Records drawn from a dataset
::::

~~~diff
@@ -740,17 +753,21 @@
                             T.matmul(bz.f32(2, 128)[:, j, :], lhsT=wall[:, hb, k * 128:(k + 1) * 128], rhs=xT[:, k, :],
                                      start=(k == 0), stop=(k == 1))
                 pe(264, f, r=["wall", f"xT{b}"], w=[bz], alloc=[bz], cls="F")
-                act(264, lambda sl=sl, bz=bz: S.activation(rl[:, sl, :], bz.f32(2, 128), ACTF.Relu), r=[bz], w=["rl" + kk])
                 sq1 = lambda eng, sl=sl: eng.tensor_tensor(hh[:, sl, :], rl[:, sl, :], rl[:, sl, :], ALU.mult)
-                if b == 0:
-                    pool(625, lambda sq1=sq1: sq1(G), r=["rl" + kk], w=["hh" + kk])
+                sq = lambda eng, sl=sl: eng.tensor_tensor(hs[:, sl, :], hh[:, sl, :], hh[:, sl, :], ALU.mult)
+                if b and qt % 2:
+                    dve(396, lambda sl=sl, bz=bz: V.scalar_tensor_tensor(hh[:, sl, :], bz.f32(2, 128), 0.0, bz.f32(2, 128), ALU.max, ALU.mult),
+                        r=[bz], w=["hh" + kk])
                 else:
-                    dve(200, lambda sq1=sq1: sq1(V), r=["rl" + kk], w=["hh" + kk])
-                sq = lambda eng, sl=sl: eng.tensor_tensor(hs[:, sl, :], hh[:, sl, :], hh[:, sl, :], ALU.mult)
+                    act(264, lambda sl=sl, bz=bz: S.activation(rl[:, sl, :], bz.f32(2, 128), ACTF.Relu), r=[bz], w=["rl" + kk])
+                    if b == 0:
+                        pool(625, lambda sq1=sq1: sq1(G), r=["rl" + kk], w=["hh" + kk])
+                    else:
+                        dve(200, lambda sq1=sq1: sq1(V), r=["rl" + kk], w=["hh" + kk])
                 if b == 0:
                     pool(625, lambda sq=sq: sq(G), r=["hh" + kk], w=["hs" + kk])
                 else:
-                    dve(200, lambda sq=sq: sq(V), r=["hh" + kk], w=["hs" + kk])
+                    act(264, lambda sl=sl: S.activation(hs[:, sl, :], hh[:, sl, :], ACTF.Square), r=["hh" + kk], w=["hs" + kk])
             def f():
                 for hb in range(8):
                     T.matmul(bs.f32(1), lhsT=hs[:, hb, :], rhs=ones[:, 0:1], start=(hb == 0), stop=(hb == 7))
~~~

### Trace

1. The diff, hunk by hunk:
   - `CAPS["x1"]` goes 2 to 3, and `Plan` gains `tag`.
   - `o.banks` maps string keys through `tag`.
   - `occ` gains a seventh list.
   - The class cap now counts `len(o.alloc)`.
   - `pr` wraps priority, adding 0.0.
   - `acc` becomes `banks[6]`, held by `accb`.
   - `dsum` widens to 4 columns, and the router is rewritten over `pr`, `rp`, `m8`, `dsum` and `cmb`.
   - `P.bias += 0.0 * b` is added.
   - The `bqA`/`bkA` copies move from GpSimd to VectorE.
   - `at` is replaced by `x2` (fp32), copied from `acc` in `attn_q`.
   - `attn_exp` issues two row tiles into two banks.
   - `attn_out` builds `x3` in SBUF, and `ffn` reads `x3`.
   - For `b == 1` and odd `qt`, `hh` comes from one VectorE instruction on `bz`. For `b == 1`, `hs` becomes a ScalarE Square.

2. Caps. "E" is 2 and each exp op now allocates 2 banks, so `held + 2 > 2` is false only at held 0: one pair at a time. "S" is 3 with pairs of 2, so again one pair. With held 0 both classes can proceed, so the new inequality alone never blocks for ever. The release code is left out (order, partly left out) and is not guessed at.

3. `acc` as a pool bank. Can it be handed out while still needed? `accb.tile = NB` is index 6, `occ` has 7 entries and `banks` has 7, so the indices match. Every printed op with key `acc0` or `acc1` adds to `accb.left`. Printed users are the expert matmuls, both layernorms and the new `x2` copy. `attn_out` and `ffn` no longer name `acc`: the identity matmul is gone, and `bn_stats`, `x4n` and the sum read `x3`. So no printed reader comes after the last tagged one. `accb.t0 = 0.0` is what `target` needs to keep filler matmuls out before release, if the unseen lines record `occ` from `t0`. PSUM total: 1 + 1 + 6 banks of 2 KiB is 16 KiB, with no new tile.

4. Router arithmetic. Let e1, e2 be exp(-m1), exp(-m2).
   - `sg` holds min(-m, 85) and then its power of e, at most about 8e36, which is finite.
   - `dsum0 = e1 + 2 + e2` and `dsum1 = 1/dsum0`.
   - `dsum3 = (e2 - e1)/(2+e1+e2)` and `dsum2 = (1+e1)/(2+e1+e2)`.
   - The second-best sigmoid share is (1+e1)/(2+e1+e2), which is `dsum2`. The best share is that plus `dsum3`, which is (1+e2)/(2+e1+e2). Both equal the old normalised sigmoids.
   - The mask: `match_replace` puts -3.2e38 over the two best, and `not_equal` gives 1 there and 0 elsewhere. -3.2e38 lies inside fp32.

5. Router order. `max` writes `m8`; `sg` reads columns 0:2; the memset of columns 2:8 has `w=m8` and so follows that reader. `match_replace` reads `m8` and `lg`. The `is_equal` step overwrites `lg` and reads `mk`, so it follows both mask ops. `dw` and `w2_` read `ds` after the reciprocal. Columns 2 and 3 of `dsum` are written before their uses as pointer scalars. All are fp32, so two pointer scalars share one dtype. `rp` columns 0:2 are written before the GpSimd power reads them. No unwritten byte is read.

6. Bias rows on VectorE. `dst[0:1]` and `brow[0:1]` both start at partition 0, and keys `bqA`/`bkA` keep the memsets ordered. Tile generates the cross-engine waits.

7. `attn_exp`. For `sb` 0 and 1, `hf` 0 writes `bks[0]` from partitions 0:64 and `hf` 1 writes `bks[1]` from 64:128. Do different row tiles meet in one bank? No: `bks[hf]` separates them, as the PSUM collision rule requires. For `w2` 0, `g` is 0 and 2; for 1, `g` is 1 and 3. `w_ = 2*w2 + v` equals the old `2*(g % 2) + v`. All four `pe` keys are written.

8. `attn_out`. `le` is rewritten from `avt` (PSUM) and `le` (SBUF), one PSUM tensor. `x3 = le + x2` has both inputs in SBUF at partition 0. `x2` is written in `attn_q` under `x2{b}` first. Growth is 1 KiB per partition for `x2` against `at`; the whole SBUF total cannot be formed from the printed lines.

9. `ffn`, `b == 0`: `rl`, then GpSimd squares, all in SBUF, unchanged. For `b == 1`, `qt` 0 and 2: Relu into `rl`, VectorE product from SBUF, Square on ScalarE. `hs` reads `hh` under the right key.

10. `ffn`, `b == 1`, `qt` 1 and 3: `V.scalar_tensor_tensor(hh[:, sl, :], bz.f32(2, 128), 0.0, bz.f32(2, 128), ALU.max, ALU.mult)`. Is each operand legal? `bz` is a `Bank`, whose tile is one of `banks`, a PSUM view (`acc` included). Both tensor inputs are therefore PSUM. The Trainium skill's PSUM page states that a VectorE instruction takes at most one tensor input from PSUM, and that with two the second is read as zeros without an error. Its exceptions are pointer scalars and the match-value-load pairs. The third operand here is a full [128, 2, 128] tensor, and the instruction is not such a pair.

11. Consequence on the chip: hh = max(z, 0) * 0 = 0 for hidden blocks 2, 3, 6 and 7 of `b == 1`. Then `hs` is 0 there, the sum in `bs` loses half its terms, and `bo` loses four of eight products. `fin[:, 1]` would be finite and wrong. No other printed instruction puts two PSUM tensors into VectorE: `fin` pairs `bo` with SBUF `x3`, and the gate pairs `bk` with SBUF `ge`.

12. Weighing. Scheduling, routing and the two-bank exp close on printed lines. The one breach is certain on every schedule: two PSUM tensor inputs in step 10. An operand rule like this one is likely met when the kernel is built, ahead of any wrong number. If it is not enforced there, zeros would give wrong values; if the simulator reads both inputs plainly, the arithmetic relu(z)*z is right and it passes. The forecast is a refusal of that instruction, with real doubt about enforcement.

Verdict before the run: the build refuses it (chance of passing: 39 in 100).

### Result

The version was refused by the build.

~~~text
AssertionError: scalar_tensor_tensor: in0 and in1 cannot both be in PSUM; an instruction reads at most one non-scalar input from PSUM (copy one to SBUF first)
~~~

::::

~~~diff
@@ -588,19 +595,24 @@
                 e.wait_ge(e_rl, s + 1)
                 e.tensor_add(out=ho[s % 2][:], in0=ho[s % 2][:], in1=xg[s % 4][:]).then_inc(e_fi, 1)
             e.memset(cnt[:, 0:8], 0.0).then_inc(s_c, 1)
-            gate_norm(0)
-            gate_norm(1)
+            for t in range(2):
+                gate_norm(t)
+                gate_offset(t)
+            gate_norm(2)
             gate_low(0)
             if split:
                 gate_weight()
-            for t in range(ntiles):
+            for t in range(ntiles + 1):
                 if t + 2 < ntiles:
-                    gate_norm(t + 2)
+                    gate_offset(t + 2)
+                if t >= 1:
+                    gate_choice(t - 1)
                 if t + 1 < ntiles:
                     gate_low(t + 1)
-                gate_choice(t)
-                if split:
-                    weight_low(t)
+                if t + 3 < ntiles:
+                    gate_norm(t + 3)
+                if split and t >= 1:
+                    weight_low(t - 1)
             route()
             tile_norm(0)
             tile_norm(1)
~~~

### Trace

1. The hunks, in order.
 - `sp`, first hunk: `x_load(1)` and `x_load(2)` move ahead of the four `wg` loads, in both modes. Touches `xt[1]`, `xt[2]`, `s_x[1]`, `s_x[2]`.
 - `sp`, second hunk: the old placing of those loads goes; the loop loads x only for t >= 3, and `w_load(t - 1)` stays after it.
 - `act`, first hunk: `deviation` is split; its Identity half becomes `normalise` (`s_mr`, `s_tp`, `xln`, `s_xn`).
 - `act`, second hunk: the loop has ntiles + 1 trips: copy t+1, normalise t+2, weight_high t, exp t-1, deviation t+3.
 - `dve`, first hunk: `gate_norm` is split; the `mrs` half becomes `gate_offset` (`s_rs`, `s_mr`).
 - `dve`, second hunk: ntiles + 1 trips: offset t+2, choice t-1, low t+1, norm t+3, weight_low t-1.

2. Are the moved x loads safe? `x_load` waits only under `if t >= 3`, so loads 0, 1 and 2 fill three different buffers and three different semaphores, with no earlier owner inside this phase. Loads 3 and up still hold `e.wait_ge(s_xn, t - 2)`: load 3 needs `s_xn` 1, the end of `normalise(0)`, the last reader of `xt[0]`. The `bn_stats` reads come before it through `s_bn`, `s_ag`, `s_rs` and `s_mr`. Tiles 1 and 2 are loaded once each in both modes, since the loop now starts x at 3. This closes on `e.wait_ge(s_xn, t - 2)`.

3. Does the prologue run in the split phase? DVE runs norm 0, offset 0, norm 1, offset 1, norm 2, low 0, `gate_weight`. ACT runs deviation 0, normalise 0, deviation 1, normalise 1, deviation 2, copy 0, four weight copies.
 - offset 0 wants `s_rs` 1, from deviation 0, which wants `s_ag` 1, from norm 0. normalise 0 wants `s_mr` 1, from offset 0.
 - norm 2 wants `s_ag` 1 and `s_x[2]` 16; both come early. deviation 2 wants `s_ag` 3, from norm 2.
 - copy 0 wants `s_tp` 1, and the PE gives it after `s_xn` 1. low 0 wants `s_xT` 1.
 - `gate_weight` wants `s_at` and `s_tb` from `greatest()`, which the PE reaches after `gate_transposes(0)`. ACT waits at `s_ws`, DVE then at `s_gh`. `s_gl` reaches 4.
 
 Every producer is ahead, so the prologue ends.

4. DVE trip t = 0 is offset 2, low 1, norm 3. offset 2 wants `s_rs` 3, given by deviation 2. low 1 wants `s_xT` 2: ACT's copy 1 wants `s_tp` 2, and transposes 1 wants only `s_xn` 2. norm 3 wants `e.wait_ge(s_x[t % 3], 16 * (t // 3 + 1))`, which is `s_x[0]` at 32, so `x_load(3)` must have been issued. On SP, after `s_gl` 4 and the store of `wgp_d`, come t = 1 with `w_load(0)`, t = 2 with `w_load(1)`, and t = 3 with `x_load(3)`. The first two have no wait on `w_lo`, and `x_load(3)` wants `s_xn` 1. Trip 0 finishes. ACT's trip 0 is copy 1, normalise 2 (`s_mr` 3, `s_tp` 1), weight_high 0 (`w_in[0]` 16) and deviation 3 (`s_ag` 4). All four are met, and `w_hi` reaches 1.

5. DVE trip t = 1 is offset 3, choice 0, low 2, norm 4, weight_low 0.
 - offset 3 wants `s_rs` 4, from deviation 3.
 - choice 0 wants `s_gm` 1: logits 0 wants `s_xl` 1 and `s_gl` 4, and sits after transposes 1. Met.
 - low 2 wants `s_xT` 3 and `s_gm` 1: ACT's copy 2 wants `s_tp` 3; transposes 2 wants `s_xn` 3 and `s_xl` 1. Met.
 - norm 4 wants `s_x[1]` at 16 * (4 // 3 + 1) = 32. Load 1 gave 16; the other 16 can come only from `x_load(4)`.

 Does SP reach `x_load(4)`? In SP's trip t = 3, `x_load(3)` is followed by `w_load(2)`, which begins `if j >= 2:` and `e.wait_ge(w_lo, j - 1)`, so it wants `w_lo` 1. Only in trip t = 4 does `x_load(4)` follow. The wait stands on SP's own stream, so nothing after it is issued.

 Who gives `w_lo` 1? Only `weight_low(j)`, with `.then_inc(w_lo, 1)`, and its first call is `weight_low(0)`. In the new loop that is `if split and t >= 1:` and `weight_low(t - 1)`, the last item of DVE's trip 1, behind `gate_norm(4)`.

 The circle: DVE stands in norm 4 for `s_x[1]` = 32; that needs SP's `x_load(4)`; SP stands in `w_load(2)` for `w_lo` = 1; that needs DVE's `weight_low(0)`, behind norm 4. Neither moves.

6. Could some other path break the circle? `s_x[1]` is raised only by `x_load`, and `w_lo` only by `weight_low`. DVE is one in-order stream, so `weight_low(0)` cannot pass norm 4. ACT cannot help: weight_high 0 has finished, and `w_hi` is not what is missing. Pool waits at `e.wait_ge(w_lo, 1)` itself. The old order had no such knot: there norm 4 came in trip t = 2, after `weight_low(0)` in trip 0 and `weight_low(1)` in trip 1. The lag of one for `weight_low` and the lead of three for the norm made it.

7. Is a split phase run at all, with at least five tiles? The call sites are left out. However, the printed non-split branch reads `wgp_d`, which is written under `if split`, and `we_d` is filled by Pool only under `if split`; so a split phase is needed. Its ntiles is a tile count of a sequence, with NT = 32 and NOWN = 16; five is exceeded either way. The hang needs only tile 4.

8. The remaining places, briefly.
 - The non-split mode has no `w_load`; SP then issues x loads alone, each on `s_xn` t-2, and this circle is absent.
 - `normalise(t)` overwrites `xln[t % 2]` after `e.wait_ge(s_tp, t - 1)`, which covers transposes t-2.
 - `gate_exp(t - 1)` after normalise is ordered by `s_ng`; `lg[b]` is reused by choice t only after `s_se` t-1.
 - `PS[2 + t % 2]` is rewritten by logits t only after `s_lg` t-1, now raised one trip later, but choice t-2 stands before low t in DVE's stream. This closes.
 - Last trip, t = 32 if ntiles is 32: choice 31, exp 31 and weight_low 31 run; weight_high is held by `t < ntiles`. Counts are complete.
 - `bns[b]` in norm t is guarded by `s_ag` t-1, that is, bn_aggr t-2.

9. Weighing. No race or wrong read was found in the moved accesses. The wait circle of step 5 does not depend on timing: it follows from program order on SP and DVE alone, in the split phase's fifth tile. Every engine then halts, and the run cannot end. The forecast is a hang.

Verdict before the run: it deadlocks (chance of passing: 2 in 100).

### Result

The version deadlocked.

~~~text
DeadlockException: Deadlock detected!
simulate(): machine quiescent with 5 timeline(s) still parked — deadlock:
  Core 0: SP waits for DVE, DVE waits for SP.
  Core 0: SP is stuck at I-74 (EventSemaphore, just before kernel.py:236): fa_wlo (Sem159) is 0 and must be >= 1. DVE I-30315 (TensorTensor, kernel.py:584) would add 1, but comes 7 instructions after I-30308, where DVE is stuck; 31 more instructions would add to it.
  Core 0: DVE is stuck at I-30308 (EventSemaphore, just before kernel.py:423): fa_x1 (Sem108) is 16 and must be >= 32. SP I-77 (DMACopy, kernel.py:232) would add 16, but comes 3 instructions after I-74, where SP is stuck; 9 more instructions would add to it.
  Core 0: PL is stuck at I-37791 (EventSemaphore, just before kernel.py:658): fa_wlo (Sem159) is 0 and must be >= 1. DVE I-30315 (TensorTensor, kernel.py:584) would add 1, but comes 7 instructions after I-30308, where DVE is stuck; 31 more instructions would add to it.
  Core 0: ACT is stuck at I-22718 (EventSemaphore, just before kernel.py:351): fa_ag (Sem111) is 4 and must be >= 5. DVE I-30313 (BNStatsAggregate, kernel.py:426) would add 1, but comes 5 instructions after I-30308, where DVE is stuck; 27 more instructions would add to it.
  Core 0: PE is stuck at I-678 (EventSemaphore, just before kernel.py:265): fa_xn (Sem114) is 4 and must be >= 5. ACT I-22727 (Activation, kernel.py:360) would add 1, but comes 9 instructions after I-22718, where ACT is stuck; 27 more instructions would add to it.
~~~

::::

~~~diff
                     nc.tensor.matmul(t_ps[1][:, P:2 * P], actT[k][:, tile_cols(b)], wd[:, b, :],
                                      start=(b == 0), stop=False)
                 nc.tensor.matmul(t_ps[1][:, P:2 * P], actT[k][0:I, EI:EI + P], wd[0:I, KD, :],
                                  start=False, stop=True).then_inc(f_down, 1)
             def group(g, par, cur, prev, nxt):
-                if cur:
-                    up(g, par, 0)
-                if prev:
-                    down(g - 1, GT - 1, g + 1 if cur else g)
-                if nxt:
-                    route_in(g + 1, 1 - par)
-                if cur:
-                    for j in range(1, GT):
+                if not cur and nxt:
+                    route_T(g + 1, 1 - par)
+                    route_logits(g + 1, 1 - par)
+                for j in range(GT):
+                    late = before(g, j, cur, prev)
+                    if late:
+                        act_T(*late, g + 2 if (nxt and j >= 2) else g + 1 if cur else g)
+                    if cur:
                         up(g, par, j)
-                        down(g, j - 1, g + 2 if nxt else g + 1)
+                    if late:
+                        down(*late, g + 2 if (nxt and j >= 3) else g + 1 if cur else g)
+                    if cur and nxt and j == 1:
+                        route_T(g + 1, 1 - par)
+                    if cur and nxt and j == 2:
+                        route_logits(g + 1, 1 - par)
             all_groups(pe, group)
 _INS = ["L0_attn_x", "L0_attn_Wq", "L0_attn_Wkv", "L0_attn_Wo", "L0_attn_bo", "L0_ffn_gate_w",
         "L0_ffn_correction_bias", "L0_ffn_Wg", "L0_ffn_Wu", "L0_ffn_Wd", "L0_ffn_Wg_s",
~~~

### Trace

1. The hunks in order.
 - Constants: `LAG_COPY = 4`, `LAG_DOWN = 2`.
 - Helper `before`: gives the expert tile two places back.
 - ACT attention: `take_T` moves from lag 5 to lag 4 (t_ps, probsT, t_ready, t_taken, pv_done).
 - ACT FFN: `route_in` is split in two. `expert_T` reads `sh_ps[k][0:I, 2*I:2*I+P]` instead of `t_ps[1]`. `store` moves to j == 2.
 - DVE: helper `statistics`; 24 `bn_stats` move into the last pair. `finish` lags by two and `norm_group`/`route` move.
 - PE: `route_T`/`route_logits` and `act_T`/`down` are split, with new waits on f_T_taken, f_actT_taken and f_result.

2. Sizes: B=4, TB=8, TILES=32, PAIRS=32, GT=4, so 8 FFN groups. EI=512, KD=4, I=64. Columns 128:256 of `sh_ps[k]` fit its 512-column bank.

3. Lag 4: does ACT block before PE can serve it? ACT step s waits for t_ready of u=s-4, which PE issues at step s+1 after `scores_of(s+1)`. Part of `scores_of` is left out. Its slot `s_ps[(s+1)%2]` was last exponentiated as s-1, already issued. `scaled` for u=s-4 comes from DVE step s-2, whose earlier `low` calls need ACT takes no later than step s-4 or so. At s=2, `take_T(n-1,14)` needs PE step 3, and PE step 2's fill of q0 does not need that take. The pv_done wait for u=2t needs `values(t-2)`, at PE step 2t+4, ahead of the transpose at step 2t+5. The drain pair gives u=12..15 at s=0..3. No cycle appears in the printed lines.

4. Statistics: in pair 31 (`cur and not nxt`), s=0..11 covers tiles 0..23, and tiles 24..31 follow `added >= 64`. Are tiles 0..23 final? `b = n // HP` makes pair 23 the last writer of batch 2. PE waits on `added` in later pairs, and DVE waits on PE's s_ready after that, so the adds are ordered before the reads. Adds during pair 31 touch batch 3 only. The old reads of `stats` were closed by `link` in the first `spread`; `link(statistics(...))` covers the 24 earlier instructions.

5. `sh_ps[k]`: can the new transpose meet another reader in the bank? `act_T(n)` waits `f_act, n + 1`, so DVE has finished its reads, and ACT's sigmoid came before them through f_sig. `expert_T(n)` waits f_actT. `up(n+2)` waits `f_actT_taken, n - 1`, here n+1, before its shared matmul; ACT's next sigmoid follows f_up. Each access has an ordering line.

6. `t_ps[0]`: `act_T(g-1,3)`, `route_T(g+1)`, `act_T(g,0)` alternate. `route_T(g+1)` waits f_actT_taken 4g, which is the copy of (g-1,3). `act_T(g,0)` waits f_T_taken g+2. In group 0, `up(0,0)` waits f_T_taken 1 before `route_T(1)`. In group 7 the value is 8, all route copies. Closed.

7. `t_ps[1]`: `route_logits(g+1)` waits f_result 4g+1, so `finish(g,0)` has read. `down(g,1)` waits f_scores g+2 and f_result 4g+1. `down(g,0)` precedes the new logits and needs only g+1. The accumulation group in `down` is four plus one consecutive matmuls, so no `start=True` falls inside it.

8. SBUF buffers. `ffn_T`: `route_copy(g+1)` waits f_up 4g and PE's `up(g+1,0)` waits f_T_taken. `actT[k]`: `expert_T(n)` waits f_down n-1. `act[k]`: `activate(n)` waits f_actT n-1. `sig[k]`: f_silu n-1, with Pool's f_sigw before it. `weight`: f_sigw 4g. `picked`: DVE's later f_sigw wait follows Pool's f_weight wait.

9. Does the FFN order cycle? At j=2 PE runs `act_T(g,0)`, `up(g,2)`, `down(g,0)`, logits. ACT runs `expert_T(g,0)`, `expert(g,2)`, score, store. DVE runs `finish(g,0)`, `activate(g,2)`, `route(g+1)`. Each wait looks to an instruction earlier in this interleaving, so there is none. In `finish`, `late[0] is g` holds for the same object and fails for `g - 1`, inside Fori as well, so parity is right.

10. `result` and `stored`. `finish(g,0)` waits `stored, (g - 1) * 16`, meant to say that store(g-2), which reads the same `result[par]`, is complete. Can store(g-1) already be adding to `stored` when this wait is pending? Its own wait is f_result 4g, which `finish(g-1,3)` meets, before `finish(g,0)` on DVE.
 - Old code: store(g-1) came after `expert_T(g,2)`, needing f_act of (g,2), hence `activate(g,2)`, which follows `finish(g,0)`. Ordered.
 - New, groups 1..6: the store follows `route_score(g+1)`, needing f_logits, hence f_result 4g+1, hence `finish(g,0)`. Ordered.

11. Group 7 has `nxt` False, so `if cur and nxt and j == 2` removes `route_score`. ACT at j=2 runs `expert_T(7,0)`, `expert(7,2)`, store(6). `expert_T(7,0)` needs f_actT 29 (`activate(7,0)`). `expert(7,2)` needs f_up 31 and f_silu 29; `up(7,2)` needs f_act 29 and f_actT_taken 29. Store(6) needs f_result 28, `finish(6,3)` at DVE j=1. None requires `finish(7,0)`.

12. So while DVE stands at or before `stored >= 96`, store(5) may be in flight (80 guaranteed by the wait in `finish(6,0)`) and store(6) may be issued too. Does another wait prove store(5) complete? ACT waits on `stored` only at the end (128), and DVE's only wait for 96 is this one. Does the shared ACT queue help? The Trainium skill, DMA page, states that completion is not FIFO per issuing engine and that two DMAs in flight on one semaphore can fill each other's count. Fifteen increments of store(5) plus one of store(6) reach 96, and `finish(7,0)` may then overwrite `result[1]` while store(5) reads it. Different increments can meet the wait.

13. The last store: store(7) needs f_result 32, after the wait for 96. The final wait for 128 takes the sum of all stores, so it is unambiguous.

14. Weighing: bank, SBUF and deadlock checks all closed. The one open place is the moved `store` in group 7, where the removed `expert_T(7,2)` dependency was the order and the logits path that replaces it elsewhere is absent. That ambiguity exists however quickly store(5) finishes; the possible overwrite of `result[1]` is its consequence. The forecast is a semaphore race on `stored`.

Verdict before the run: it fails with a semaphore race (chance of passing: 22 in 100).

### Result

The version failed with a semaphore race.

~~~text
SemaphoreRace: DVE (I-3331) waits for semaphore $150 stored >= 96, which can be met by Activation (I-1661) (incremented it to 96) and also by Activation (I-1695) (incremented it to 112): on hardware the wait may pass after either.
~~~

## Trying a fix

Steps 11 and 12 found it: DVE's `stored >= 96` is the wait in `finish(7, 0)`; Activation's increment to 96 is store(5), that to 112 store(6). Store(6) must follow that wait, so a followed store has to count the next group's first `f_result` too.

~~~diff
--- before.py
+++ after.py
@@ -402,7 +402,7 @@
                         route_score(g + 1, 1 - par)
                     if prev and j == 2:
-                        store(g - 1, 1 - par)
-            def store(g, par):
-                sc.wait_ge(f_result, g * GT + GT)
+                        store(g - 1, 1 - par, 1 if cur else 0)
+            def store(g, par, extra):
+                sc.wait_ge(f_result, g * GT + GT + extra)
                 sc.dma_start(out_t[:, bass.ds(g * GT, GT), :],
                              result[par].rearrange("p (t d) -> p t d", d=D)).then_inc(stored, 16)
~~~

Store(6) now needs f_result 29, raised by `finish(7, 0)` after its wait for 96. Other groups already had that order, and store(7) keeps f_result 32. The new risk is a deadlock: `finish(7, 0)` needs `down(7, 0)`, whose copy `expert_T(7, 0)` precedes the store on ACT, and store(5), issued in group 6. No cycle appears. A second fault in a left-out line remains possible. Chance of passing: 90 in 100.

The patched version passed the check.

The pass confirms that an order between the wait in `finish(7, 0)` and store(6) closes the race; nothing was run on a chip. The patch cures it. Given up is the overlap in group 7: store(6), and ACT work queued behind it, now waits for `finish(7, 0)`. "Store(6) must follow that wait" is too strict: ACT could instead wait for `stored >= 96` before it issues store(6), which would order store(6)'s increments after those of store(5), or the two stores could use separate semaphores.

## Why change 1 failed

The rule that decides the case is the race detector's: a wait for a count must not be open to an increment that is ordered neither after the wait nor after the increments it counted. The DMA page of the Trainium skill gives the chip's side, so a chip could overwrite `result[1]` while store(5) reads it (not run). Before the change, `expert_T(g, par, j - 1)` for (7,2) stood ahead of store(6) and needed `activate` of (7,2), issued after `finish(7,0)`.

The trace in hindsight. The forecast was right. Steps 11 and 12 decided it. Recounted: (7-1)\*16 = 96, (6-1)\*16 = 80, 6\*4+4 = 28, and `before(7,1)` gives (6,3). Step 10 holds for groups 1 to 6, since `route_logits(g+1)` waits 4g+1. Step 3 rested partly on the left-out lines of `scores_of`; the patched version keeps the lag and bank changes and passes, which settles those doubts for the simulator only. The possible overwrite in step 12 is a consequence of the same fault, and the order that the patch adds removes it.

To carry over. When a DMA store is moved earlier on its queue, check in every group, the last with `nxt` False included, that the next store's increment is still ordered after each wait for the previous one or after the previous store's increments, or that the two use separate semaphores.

::::

What the task asks: In the entries above, the lines from the one bearing "Verdict before the run: it fails" up to and including the one bearing "SemaphoreRace: DVE (I-3331)" should be transcribed exactly; no other line is wanted.

Answer area:
Verdict before the run: it fails with a semaphore race (chance of passing: 22 in 100).

### Result

The version failed with a semaphore race.

~~~text
SemaphoreRace: DVE (I-3331) waits for semaphore $150 stored >= 96, which can be met by Activation (I-1661) (incremented it to 96) and also by Activation (I-1695) (incremented it to 112): on hardware the wait may pass after either.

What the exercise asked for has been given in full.